Allenare un atleta di vertice è estremamente difficile. Da un lato bisogna capire come migliorarne le prestazioni anche spingendolo a liberarsi di limitazioni psicologiche e abitudini caratteriali; dall’altro bisogna sempre mantenersi in una zona di rispetto per evitare di far danni alla sua psiche prima ancora che al suo corpo. Con un atleta adulto e maturo determinate scelte in termini di sacrifici “alla Rocky” si possono condividere e assumere consapevolmente, ma nei confronti di ragazzini e adolescenti il discorso è totalmente diverso.
Il rapporto fra allenatore e atleta di giovane età è fortemente squilibrato e le famiglie dovrebbero essere non solo informate, ma parte attiva della carriera sportiva dei figli. Questo non significa trasformare mamme e padri in “aiuto-allenatori” (anche se in diversi casi i genitori lo diventano) ma renderli consapevoli di quali metodi di allenamento saranno utilizzati sui ragazzi e delle conseguenze di questa scelta. È vero che un allenatore può applicare sistemi particolarmente intensi che potrebbero arrivare anche ad essere percepiti come crudeli. Ma, questo, non al punto di esautorare dalla potestà genitoriale e dunque del potere/dovere di dire “no”.
Da qui, le domande: è veramente “libera” e “consapevole” la decisione di un dodicenne di vivere in condizioni ambientali che ricordano quelle dei corpi speciali delle forze armate? Che fine hanno fatto i principi di tutela dell’integrità psicofisica del minore e di rispetto della persona? Sono “solo” l’allenatore – o la federazione – a spingere un ragazzino a sacrificare una parte fondamentale della vita in una palestra?
Non è possibile dare una risposta generale a queste domande perché ogni caso fa storia a sé. Possono esserci allenatori frustrati, incompetenti o, peggio, criminali, che pur di fare carriera non si preoccupano di “rompere” gli atleti che vengono loro affidati o di abusarne e famiglie che, contando sul “bambino prodigio” per risolvere i propri problemi di sopravvivenza o di scalata sociale, “fanno finta di niente” di fronte a situazioni che richiederebbero un intervento immediato. Si possono incontrare atleti sinceramente motivati a superare i propri limiti e disposti ad allenamenti di inusuale durezza, e altri che, consapevoli di non riuscirci, scaricano colpe e responsabilità (a volte infamanti) sui tecnici ai quali si sono rivolti. La fame di successo o di denaro può spingere ad accordi sottobanco, frodi sportive e azioni inconfessabili come l’assunzione di droghe o combine per lucrare sulle scommesse.
Solo una giustizia sportiva efficiente potrebbe funzionare, prevenendo e, quando fosse il caso, sanzionando duramente azioni che danneggiano gli atleti. Prima ancora della magistratura ordinaria, infatti, gli inquirenti e i decisori sportivi sono quelli che per primi entrano in contatto con il “lato oscuro” dello sport. Tuttavia, come detto, l’obiettivo primario della giustizia sportiva è proteggere il “grande gioco”, non il singolo atleta. Inoltre nella “giustizia interna” dello sport inquirenti e decisori non sono magistrati anche se si chiamano “procuratori” e “giudici” e sono scelti direttamente dalle singole federazioni. Sarebbe come se la magistratura “vera” invece di essere indipendente fosse nominata dal Parlamento o dal Presidente del Consiglio e dunque soggetta a controlli dei soggetti che deve controllare. Questo non significa necessariamente che la giustizia sportiva sia inaffidabile o che inquirenti e decisori commettano a loro volta abusi. Tuttavia, la garanzia di serietà dei singoli procedimenti e della scelta di avviarli o meno dipendono più dalle capacità dei singoli professionisti coinvolti che dal modo in cui è stata progettata l’architettura del sistema.

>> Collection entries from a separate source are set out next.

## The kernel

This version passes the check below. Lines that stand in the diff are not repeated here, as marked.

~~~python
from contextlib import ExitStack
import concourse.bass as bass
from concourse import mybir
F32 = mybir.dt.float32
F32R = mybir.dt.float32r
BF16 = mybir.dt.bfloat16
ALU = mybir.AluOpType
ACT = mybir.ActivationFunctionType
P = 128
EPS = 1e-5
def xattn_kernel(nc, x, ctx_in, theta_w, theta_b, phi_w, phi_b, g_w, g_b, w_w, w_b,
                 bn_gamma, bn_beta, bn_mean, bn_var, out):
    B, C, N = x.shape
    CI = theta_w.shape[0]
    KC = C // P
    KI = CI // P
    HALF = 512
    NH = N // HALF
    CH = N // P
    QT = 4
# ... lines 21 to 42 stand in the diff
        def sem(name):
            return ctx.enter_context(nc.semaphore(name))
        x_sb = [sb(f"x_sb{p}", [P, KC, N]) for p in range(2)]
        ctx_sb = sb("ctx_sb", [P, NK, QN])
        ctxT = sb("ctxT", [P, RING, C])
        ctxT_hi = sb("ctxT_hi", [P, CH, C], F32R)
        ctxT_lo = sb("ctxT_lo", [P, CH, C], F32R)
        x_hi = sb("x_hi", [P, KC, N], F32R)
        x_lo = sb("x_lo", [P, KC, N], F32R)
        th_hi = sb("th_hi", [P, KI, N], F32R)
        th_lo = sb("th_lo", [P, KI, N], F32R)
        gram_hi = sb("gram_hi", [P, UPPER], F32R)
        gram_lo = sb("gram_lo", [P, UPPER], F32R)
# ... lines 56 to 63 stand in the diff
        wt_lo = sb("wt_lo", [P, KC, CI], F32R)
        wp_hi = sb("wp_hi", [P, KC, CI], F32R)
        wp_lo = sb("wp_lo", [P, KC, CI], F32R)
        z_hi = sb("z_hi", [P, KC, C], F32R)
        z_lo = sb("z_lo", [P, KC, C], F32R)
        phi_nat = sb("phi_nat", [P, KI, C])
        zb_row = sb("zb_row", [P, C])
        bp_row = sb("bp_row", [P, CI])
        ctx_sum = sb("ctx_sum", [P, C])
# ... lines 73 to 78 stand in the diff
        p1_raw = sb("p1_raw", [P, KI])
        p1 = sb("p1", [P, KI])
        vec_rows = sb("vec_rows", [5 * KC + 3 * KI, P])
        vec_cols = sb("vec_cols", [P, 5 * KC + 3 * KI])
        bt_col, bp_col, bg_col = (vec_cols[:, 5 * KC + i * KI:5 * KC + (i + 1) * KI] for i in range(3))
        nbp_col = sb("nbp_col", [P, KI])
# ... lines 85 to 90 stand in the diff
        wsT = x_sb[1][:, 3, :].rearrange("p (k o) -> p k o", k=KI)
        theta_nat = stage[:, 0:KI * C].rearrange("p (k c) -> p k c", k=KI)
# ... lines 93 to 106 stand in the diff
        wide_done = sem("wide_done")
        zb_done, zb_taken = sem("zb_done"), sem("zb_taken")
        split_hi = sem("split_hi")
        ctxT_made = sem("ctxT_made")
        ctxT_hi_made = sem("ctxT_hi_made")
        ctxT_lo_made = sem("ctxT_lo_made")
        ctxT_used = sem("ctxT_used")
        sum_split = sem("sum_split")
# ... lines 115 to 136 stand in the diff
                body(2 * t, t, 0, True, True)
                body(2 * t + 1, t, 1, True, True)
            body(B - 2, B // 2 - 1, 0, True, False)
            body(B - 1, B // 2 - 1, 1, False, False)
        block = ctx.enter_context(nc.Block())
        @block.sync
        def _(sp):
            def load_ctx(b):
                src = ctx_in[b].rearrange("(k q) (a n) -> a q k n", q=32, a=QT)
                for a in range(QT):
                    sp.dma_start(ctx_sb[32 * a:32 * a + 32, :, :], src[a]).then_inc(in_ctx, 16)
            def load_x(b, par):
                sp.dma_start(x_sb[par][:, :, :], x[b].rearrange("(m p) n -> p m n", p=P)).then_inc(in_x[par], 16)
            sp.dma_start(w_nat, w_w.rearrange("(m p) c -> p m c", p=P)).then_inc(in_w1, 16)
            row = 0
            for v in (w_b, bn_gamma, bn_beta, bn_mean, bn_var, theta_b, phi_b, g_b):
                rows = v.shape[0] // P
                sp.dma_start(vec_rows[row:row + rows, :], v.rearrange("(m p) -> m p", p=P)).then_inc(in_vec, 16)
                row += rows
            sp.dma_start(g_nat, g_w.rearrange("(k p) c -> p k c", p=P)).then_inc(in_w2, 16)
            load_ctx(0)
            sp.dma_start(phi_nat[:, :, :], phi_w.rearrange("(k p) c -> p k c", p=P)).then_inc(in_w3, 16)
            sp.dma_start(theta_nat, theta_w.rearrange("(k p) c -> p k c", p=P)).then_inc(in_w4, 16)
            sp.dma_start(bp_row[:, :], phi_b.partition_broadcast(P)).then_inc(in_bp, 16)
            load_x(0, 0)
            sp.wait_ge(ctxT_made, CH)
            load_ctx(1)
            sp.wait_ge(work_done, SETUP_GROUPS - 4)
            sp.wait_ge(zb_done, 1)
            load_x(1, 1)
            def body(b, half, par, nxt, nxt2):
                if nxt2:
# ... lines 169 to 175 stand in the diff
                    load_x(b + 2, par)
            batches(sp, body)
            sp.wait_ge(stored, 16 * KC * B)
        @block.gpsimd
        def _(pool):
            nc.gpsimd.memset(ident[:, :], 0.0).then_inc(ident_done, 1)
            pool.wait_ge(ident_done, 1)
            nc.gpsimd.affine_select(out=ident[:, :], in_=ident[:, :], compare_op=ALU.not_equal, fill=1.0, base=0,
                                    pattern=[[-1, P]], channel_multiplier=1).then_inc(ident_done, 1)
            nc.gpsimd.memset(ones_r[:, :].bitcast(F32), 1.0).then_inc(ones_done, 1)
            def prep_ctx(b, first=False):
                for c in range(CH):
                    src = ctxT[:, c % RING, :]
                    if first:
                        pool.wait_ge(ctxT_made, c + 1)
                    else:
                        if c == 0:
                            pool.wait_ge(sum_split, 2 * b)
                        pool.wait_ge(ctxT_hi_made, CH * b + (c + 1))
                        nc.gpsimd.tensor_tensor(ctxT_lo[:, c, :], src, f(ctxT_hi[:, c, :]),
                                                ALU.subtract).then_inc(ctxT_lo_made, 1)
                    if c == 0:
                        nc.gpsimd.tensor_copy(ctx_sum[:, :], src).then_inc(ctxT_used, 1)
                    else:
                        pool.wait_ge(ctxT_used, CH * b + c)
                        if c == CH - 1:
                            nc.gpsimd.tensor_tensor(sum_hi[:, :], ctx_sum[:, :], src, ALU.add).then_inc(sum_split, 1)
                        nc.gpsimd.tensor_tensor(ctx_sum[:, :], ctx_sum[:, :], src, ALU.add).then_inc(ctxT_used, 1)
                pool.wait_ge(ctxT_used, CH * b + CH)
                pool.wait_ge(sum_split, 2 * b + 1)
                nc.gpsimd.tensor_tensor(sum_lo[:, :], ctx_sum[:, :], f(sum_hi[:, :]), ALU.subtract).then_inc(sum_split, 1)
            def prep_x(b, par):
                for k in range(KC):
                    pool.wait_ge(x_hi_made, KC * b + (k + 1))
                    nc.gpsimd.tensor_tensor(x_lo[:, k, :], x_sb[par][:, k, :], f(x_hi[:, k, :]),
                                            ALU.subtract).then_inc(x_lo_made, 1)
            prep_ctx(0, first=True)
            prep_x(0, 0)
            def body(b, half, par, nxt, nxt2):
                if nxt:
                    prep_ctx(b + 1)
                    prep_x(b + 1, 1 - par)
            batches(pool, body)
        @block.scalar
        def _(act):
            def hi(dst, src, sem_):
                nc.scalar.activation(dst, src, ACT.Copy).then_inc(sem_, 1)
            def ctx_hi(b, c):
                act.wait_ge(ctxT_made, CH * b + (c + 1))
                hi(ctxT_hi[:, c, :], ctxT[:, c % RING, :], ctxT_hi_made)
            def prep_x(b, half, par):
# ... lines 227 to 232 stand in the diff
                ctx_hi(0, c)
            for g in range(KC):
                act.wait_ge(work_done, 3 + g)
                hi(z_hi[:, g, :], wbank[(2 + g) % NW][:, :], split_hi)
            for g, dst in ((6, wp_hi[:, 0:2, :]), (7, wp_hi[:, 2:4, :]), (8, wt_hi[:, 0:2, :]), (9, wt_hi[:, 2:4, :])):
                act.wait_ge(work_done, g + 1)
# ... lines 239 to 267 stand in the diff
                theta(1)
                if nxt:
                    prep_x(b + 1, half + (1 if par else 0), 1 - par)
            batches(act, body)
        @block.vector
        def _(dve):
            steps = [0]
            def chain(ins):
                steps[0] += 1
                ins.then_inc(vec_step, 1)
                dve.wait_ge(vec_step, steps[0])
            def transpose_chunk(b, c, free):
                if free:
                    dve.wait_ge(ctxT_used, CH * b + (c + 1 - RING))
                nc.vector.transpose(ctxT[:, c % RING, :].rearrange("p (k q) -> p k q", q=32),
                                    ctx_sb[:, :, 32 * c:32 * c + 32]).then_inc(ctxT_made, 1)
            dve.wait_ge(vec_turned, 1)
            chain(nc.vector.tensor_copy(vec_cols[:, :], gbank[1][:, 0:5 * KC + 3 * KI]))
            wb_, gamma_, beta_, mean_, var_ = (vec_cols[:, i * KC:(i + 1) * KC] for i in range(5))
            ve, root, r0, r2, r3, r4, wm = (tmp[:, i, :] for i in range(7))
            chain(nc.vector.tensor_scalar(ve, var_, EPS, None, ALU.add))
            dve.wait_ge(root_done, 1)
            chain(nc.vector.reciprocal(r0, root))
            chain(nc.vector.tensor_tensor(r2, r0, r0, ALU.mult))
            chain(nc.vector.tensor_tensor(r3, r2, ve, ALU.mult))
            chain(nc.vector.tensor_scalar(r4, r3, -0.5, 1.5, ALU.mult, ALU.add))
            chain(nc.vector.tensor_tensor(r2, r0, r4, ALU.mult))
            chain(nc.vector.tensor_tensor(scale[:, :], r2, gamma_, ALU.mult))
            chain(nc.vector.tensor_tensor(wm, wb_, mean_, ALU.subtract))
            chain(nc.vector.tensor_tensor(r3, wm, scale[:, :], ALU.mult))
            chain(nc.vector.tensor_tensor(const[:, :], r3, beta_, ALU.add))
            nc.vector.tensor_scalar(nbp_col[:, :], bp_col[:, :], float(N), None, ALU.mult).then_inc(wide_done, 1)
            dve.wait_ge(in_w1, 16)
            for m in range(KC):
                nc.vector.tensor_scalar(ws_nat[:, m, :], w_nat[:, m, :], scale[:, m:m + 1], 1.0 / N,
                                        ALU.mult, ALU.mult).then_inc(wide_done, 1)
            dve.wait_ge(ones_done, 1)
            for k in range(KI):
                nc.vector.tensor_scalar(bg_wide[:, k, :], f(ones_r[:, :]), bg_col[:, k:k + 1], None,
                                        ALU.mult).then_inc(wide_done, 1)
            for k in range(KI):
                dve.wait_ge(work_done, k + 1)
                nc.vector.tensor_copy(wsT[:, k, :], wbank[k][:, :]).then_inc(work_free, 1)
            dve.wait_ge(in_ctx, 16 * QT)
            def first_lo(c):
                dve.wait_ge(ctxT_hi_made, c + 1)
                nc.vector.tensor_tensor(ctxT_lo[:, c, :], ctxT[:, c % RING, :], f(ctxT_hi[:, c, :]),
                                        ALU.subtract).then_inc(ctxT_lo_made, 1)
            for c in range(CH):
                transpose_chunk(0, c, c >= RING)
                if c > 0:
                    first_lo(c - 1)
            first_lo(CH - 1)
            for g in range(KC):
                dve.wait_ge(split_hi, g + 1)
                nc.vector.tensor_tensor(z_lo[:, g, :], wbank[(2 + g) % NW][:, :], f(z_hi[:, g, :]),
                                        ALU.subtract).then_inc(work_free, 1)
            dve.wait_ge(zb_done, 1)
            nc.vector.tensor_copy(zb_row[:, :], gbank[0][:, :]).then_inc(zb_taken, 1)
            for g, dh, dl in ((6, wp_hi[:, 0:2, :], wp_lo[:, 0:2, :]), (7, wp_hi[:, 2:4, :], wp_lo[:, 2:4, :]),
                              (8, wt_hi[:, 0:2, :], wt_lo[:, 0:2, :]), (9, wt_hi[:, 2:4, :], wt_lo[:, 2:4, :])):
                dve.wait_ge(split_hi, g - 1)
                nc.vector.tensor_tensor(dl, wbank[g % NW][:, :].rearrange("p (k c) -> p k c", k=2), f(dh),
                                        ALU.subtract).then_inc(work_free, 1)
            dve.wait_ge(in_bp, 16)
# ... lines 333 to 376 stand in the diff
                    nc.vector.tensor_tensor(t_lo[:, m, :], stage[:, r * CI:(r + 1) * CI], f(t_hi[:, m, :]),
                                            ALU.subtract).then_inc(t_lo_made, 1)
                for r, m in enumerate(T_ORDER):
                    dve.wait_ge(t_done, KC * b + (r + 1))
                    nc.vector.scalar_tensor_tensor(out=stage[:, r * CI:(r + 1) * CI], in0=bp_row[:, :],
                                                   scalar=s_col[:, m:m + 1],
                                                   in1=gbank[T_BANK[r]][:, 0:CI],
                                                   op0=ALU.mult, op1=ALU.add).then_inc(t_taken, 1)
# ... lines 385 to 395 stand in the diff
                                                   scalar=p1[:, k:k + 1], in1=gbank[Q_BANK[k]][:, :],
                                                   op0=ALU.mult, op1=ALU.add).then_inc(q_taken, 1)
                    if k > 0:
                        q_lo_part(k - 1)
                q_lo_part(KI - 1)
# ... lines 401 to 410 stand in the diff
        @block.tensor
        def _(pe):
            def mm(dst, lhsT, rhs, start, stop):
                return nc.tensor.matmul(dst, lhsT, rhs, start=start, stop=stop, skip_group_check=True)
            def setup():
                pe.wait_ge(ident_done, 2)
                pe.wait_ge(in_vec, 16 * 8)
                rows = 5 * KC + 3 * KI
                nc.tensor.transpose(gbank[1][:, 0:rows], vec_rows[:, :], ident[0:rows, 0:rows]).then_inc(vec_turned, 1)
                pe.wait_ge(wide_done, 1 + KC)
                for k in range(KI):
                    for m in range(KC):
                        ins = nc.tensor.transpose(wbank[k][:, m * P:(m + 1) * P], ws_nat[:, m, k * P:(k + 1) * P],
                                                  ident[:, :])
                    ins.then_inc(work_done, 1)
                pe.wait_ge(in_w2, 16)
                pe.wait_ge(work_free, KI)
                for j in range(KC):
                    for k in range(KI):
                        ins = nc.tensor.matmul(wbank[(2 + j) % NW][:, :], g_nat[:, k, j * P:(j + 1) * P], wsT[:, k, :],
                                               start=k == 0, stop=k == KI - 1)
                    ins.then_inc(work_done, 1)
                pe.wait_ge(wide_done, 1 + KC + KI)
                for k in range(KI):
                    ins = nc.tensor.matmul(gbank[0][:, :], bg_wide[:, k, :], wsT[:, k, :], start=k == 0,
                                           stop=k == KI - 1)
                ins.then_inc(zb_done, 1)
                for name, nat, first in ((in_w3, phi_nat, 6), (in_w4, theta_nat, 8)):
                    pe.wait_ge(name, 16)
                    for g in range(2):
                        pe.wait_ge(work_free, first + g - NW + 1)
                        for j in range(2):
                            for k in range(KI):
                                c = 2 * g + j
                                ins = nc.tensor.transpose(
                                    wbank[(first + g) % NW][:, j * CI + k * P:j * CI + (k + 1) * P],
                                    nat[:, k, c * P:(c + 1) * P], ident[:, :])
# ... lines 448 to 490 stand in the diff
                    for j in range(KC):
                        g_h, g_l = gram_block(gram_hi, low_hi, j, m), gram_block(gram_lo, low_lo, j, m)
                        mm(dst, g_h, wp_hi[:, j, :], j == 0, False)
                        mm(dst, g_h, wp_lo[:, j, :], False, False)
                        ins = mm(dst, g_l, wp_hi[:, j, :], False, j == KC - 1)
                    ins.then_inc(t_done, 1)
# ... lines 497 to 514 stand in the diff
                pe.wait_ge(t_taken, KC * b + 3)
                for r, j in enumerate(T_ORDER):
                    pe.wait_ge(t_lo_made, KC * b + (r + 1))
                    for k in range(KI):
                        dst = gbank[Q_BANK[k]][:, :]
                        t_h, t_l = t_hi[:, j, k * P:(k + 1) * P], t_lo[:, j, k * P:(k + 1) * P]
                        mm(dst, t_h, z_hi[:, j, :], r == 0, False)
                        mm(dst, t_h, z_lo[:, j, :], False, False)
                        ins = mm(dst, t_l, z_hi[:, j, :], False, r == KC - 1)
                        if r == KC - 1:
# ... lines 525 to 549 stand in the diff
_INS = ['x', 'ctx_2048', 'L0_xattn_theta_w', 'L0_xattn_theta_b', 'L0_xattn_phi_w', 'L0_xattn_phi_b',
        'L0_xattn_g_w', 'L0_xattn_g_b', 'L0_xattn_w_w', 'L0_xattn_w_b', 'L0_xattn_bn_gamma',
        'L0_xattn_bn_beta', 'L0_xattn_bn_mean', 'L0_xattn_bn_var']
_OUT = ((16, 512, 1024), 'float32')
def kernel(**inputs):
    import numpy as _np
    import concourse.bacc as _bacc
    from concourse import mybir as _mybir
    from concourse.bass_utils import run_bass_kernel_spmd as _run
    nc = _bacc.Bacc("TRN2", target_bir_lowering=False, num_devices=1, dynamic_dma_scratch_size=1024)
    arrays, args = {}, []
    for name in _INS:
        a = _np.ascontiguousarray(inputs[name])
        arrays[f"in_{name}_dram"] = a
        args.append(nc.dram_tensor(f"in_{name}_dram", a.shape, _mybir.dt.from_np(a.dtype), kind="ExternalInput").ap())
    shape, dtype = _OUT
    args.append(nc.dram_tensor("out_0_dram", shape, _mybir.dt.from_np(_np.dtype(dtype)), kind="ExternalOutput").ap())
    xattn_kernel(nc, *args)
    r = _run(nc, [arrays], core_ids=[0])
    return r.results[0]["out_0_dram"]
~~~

La spettacolarizzazione dello sport sta raggiungendo nuovi livelli per via della progressiva confusione fra evento fisico e sua gamificazione e di conseguenza crescerà la pressione per creare sempre nuovi “gladiatori” che si confrontano nell’arena per intrattenere le folle nei modi più estremi, come già anticipò nel 1975 il distopico James Caan di Rollerball. In questo scenario, tutelare gli atleti in una fase della loro vita nella quale sono meno strutturati per comprendere quello che sta accadendo loro dovrebbe essere una priorità per il Comitato Olimpico Internazionale, per il CONI e per le federazioni sportive nazionali. All’istituzione di “garanti” e altri ruoli di supervisione dovrebbe essere affiancata una profonda riforma del sistema della giustizia sportiva che, oltre al “fair play”, attribuisca un ruolo centrale alla tutela dell’integrità psico-fisica dell’atleta anche a scapito del risultato in competizione.
D’altra parte, l’importante non è vincere, ma partecipare.
Oppure no?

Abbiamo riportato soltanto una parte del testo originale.